Ce contexte global de guerre civile, d’alliances qui se font et se défont, d’incertitudes pour les grands seigneurs sur l’opportunité à rallier tel camp plutôt qu’un autre, n’est pas très éloigné de celui de Tenga. Quant à la neutralité, elle est un choix bien dangereux : car ceux qui ont pris parti trouveront toujours les « neutres » trop tièdes ou trop tardifs à se décider.
Et il est fort probable que l’on trouve des similitudes dans les malheurs du peuple, qu’il soit anglais ou japonais, lorsque les récoltes sont dévastées, les villages incendiés, les lieux religieux profanés. Dans une guerre civile, il n’y a jamais de « bon camp » pour le peuple.

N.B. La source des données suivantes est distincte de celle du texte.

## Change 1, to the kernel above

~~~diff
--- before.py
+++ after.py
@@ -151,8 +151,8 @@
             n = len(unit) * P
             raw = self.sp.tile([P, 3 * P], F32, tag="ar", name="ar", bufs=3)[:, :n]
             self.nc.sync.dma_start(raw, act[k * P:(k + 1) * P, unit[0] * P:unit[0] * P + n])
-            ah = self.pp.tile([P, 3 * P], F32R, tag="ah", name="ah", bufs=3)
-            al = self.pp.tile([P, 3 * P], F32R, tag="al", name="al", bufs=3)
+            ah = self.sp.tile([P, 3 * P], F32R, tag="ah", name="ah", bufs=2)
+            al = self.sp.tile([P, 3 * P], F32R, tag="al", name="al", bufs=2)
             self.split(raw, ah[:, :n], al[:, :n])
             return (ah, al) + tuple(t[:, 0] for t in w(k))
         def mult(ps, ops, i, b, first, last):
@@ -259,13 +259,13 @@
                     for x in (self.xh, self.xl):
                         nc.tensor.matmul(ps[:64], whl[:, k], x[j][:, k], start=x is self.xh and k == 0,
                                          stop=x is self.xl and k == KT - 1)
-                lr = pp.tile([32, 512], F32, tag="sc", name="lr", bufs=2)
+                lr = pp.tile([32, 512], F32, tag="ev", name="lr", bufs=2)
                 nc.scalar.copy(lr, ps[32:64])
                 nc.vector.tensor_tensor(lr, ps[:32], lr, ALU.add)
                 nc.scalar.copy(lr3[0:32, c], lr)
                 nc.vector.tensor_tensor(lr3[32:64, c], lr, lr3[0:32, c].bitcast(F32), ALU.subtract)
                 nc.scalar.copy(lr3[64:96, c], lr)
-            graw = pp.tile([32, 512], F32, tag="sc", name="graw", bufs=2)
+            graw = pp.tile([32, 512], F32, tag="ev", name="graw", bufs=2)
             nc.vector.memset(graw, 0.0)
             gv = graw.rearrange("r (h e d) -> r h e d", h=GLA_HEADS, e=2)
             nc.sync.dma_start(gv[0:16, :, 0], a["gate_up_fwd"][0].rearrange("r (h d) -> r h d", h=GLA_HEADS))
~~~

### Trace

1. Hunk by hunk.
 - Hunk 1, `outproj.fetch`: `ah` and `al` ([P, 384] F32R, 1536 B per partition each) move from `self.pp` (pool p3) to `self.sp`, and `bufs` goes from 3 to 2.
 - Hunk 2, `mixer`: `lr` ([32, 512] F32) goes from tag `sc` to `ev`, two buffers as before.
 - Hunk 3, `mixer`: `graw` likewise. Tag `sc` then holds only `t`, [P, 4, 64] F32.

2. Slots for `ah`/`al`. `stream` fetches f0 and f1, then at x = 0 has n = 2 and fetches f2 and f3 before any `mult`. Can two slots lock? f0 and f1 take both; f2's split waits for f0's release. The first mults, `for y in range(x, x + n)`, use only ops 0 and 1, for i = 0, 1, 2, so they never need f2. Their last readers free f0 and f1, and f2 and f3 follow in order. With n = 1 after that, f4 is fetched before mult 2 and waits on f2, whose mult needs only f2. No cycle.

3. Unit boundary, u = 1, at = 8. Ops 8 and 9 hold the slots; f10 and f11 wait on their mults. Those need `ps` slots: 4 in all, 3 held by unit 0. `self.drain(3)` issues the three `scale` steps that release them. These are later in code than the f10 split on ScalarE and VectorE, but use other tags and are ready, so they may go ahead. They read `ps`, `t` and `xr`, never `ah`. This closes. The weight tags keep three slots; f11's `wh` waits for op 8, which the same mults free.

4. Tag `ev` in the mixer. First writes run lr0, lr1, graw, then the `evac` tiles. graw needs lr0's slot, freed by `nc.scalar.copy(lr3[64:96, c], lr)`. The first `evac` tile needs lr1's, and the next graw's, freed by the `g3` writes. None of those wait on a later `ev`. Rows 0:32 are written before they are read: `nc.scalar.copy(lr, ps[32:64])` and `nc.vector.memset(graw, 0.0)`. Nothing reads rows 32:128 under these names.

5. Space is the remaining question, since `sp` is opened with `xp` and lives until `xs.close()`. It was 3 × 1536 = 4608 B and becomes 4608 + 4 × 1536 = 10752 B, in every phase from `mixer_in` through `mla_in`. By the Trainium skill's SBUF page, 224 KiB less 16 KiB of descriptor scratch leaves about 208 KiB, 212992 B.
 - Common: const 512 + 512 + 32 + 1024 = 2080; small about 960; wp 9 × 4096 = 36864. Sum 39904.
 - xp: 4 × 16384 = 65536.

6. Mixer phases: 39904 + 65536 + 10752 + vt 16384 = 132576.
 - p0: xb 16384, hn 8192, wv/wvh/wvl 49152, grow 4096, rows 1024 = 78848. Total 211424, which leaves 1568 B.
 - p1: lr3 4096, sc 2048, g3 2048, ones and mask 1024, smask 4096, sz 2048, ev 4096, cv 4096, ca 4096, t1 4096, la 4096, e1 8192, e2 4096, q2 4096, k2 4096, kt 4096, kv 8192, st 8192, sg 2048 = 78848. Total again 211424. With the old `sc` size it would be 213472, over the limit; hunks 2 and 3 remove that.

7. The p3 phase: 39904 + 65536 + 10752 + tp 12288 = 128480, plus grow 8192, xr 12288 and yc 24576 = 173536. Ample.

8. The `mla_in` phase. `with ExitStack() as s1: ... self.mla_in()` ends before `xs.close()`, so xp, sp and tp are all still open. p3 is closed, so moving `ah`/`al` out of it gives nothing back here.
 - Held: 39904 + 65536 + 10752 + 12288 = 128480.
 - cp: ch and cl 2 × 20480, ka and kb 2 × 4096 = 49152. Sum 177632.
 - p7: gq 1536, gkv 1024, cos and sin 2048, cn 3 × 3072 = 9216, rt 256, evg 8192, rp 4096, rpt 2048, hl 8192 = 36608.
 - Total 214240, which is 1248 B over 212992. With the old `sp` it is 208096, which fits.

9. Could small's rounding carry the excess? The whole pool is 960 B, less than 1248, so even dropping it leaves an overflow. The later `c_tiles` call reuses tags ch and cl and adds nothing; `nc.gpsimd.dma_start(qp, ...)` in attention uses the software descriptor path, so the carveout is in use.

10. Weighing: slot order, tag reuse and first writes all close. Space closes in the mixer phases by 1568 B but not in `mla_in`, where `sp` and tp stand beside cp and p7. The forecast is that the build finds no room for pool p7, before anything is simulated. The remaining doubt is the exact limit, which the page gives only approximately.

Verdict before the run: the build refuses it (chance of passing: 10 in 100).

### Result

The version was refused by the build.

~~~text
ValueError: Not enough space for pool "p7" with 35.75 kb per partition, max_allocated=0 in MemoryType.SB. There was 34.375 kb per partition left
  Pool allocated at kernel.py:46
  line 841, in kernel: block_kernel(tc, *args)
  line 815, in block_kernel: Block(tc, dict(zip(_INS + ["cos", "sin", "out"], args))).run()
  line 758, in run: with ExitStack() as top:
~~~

Le roman et la série tissent, devant cette toile de fond de guerre civile, un contexte local particulier, où s’affrontent les ambitions des tenants des trois « ordres » : la noblesse, le clergé et les noyaux urbains. Ainsi, mettre la main sur les recettes d’une foire aux toisons de laine est un enjeu fort entre ces différents pouvoirs. Mais ces pouvoirs ne sont pas monolithiques. Ainsi la noblesse et le clergé sont-ils coupés par les fractures entre le parti de Stephen et le parti de Maud ; obtenir un comté ou le droit d’exploitation d’une carrière ou d’une forêt dépend du bon vouloir du souverain du moment. Par ailleurs, au sein du monastère, devenir prieur, c’est accéder au sommet de la hiérarchie de la communauté ; et certains peuvent se sentir prêts à toutes les compromissions, avec le pouvoir religieux ou avec le pouvoir séculier, pour gravir jusqu’au sommet. Et l’évêque, lui-même, se soucie parfois plus de son pouvoir temporel et des richesses qu’il procure, que du service du Tout-Puissant et du salut des âmes de ses ouailles. Les villes, enfin, cherchent à trouver leur place entre ses différents pouvoirs.


Jusque-là, me direz-vous peut-être, rien que de très classique finalement, et adaptable à bien des jeux de rôles. Alors pourquoi cela m’a-t-il fait penser plus à Tenga qu’à un autre jeu ? Parce que Tenga tourne beaucoup autour du destin des personnages, de leurs ambitions. De ce qu’ils souhaitent qu’il leur arrive, et de ce qu’il leur arrivera vraiment. Or, les protagonistes des Piliers de la terre sont justement portés par leurs ambitions et leurs destins personnels. Le maître bâtisseur veut construire une cathédrale par amour de cet art, le prieur veut avoir « sa » cathédrale peut-être par orgueil, le noble veut avoir « son » comté par appétit, les enfants d'un autre noble injustement déchu ont juré de reprendre le fief confisqué à leur père, l'évêque rêve de l'archevêché et de la pourpre cardinalice. Certains mourront avant d’avoir atteint leur but, d’autres verront leur souhait devenir réalité. Mais, dans tous les cas, ce sont les moteurs de leurs décisions, de leurs actions, ce qui les pousse à se relever lorsqu’ils sont tombés. Et je me dis que ça, ça pourrait bien correspondre à l’esprit sur lequel Brand a bâti Tenga (sa cathédrale à lui, qu’il peut voir enfin terminée !).

Voilà les premières pistes de réflexion qui m’amènent à penser que Les piliers de la terre sont un terreau propice à y semer les graines d’une « petite » campagne pour Tenga, dans des aventures mêlant histoires personnelles et arrière-plans historiques, moments intimes et moments de bravoure, etc.